Подхватив юбки, чтобы не мешались, Марьями бросилась на зов. Прибежали и сыновья. Потерявший на миг дар речи младший тыкал пальцем на голову отца. Курчавые волосы Азеля, которые были цвета соли с перцем, и перца в них насыпано гораздо больше, теперь совершенно побелели — моментально, на глазах волосы стали абсолютно седыми. Все четверо стояли рядом с купцом, оторопев от этого видения, не в силах сдвинуться с места. Простояв так — замерев и не сводя взглядов с Азеля достаточно долго — мать и сыновья, не в силах помочь достопочтенному, вновь покинули комнату. Но, едва Марьями добралась до кухни, как снова раздался крик Салгара.

Прибежала, в дверях едва не столкнувшись с сыновьями, и увидела, что муж пришел в чувство. Но взгляд его был не здесь, глаза его смотрели в никуда, сквозь них. Страшны были его глаза — выкатившиеся из орбит от напряжения, побагровевшие от прилива крови, словно силится что-то разглядеть достопочтенный, а не может. Потом из раздувшегося его горла послышался странный звук, похожий на шипение закипающей воды, а потом незнакомый, шипящий, хриплый голос произнес: «Прокляты вы, прокляты мы, обманули гостя, нарушили закон гостеприимства, я ухожу, а проклятье нести вам. Карту я им дал не свою, а ту, что велено отдать было. Нашу надо отдать им, нашу». Из уголка глаза выбежала кровавая слеза, потом хлынул кровавый поток, купец попытался вздохнуть и никак. Приподнялся, хрипя от страшного напряжения сил, ловил широко распахнутыми руками что-то недоступное для него и невидимое для домочадцев. Потом прошептал: «Зидони, Зидони, Зидони», захрипел и упал замертво, широко раскрыв налитые кровью глаза. Только после этого распухшее горло приобрело нормальный размер, тело расслабилось, поднятые руки упали, и пришла смерть. В голос завыла Марьями при виде страшной кончины своего достопочтенного, который всю жизнь старался жить по кодексу, и отступил от заветов предка лишь ради спасения дочери. Упала достопочтенная рядом с усопшим на колени, уткнувшись лицом в его безжизненную, быстро остывающую ладонь. Слова не шли с языка, из горла лился лишь безудержный вопль. Осиротевшие сыновья, не зная, как помочь горю матери и, еще не осознав своей потери, стояли, оцепенев, в изголовье.

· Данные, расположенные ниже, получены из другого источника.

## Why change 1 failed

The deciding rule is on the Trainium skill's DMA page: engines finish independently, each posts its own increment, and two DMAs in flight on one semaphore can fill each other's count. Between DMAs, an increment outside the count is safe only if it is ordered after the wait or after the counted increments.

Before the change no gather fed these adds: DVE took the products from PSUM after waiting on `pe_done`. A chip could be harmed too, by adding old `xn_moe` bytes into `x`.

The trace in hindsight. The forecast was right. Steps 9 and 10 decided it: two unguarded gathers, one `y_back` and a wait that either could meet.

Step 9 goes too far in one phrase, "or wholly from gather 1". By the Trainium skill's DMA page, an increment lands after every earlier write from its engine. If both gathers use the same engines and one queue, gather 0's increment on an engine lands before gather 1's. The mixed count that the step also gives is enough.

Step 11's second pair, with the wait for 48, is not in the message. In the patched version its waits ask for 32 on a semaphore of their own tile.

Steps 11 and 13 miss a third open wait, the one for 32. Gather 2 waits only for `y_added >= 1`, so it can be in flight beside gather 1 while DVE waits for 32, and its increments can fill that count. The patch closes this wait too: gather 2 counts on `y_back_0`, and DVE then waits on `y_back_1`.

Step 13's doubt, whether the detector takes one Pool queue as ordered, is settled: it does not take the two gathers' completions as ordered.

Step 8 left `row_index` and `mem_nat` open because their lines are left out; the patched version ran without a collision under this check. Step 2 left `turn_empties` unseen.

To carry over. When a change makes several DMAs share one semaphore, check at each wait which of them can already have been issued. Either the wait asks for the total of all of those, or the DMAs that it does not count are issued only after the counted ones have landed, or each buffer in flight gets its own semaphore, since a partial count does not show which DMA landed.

Марьями подняла залитое слезами лицо, отвела растрепавшиеся волосы, и увидела сыновей. Увидела тех, ради которых теперь ей предстояло жить. Растерянных и таких еще юных. Раскрыла объятья и пришедшие сыновья столпились на коленях рядом с ней. В их памяти, сколько бы ни прошло Новолетий, мать всегда останется бесстрашной воительницей, которая не отступила перед темнобородым, защищая их жизни. Марьями внимательно вгляделась в своих сыновей:

— Дети мои, нам нужно догнать гостей и отдать им нашу карту. Поедет Бардем, и не спорьте со мной. Сынок, ты должен будешь оставаться с астрономами до тех пор, пока не искупишь вину. Корд — ты теперь старший и должен по наследству приглядывать за Торговищем, а ты, Салгар, пока слишком юн, чтобы идти. Бардем, отправишься сразу после того, как попрощаемся и похороним отца.